Jeffrey Lichtman, abogado de Ovidio Guzmán López

Ahora, Ovidio Guzmán ha llegado a un acuerdo con el Departamento de Justicia, por lo que se esperan nuevas polémicas a raíz de sus revelaciones. Las declaraciones de su abogado, Jeffrey Lichtman, quien acusa a la presidenta Claudia Sheinbaum de actuar como publirrelacionista de cárteles de la droga y de simular justicia en el caso del general Salvador Cienfuegos, ilustran cómo, bajo el pretexto del combate al narcotráfico, se esconde todo un entramado que privilegia el litigio mediático sobre la búsqueda de soluciones reales al problema social que provoca el consumo de estupefacientes.

Lo expresado por el abogado de Ovidio Guzmán encontró un fértil terreno para la controversia, especialmente en México, donde seguimos debatiendo casos que han ocupado la agenda pública durante décadas, como lo sucedido con el agente de la DEA Enrique Camarena Salazar, el caso que involucró al llamado “zar antidrogas” Jesús Gutiérrez Rebollo, o la reciente entrega de “El Mayo” Zambada a Estados Unidos.

Que la presidenta Sheinbaum, en primer lugar, respondiera a la provocación de Lichtman y, en segundo lugar, afirmara que lo denunciará en México por difamación —un delito ya derogado del Código Penal Federal—, evidencia una falta de comprensión sobre cómo se litigan estos casos en Estados Unidos.

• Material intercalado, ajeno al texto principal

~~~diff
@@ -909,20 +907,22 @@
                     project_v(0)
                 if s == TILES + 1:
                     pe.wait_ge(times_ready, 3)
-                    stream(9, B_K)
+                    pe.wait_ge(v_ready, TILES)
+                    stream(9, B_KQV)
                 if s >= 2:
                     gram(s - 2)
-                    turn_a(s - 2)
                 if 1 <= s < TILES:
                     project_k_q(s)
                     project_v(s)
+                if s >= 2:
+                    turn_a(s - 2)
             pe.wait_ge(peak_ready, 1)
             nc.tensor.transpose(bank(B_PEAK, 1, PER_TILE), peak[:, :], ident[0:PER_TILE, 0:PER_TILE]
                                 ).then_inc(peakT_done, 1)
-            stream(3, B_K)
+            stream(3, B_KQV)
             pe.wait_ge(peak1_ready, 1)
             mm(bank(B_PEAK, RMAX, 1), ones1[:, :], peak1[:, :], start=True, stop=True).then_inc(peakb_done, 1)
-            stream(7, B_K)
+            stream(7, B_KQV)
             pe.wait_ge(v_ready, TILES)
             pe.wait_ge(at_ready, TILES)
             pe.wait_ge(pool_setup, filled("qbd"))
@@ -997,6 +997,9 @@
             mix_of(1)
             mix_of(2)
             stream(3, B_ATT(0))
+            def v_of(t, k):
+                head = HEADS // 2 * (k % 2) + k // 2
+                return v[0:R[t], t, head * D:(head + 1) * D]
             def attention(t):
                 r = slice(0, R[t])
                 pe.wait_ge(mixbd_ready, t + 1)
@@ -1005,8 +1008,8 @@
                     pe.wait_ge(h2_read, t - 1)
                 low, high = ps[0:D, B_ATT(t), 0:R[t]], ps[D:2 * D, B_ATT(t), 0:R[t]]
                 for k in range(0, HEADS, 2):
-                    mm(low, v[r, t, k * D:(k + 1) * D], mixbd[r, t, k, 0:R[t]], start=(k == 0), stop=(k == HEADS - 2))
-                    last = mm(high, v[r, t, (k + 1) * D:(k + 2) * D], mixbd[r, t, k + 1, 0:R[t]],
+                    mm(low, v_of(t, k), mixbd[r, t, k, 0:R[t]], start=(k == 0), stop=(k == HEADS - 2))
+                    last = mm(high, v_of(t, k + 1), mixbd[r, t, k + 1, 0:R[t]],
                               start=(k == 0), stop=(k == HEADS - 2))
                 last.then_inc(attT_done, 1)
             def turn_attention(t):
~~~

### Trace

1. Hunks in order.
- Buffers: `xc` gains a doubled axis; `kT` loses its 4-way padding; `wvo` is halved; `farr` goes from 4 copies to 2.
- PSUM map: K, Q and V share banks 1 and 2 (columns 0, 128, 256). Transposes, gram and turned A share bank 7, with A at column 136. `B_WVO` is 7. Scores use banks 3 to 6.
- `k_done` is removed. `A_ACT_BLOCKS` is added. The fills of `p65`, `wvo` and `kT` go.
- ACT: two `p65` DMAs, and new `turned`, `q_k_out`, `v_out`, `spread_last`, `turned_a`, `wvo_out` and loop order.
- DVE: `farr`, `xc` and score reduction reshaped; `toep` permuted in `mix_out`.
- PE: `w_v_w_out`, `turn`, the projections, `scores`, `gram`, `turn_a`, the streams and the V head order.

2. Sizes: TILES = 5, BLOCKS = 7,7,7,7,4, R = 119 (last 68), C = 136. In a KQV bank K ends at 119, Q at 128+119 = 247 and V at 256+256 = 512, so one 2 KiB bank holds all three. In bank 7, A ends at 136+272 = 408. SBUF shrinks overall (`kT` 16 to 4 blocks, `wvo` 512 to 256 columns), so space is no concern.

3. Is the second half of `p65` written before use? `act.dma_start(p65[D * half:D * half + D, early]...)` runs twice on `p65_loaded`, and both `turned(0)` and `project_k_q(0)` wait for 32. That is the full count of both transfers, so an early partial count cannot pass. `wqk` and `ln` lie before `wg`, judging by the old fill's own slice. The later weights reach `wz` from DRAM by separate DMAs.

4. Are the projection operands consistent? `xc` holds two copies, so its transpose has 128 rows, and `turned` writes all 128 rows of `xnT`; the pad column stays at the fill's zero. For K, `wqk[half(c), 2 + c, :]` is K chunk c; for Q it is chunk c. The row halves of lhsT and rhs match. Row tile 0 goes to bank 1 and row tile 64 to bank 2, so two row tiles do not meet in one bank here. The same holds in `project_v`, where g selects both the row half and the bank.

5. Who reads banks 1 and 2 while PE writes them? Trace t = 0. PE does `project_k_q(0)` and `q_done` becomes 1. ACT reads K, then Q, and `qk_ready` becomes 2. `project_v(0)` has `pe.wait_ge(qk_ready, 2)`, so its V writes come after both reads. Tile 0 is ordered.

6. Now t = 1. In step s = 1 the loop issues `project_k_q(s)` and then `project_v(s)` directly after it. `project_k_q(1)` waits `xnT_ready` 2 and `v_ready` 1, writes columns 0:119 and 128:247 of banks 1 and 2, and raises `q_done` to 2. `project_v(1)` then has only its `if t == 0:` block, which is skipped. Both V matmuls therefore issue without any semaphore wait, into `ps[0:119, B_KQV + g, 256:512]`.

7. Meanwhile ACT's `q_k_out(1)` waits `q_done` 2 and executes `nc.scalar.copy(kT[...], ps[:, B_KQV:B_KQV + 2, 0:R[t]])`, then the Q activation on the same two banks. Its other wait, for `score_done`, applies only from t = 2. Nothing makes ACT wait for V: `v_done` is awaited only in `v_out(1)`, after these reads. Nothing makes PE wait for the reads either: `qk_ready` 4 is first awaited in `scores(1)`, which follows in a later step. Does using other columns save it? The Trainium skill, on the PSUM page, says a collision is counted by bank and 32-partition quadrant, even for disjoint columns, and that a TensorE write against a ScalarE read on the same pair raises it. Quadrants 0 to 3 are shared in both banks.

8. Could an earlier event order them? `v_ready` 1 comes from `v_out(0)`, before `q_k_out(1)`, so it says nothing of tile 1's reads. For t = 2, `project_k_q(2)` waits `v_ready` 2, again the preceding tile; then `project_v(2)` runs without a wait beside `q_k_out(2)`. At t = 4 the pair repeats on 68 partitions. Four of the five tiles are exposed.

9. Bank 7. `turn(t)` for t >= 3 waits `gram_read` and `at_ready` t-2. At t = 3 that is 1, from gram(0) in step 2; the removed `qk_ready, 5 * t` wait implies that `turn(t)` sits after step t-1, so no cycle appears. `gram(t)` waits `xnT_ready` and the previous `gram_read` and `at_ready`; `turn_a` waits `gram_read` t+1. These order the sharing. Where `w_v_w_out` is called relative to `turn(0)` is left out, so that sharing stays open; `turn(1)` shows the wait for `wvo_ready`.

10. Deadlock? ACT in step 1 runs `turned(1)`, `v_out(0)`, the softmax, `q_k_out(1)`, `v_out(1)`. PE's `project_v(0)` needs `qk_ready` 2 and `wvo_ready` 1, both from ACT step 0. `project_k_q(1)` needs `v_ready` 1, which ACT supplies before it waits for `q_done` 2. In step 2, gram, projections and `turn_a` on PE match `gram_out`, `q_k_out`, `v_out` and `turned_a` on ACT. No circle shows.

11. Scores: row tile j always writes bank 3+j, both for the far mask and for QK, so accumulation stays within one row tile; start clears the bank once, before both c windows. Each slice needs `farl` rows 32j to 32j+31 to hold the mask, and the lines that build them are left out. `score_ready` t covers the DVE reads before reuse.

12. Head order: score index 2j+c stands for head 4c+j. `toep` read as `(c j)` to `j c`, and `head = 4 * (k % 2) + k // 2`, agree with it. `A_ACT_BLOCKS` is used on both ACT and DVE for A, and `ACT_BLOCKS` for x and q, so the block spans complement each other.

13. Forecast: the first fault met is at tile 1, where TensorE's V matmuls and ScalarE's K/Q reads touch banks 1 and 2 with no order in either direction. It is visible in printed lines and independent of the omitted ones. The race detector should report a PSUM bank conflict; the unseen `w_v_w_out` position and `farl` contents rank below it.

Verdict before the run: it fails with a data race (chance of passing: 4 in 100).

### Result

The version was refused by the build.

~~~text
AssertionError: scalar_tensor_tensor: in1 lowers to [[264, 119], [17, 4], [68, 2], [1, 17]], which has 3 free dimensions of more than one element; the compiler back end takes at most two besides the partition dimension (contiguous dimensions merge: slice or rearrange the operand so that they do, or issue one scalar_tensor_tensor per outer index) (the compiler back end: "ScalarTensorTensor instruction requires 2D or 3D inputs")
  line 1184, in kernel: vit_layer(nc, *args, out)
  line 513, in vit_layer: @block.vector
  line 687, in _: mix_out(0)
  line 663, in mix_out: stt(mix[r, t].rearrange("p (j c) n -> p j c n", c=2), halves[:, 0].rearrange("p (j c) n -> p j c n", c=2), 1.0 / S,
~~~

Resulta claro que la “guerra contra las drogas” no es una batalla que pueda ganarse únicamente con policías, militares o exigencias de extradición de delincuentes. Se requiere una política pública que priorice la reducción del consumo en un país con amplios recursos para ello. No debemos olvidar que, si para Estados Unidos este tema es de seguridad nacional, los demás países deben entender que la presión no se aliviará con meras declaraciones. México, en particular, no debe perder de vista que sigue siendo percibido como el trampolín para el ingreso de drogas a Estados Unidos, un país que, con el tiempo, ha dejado de ser una “piscina” para convertirse en un “océano de consumidores”.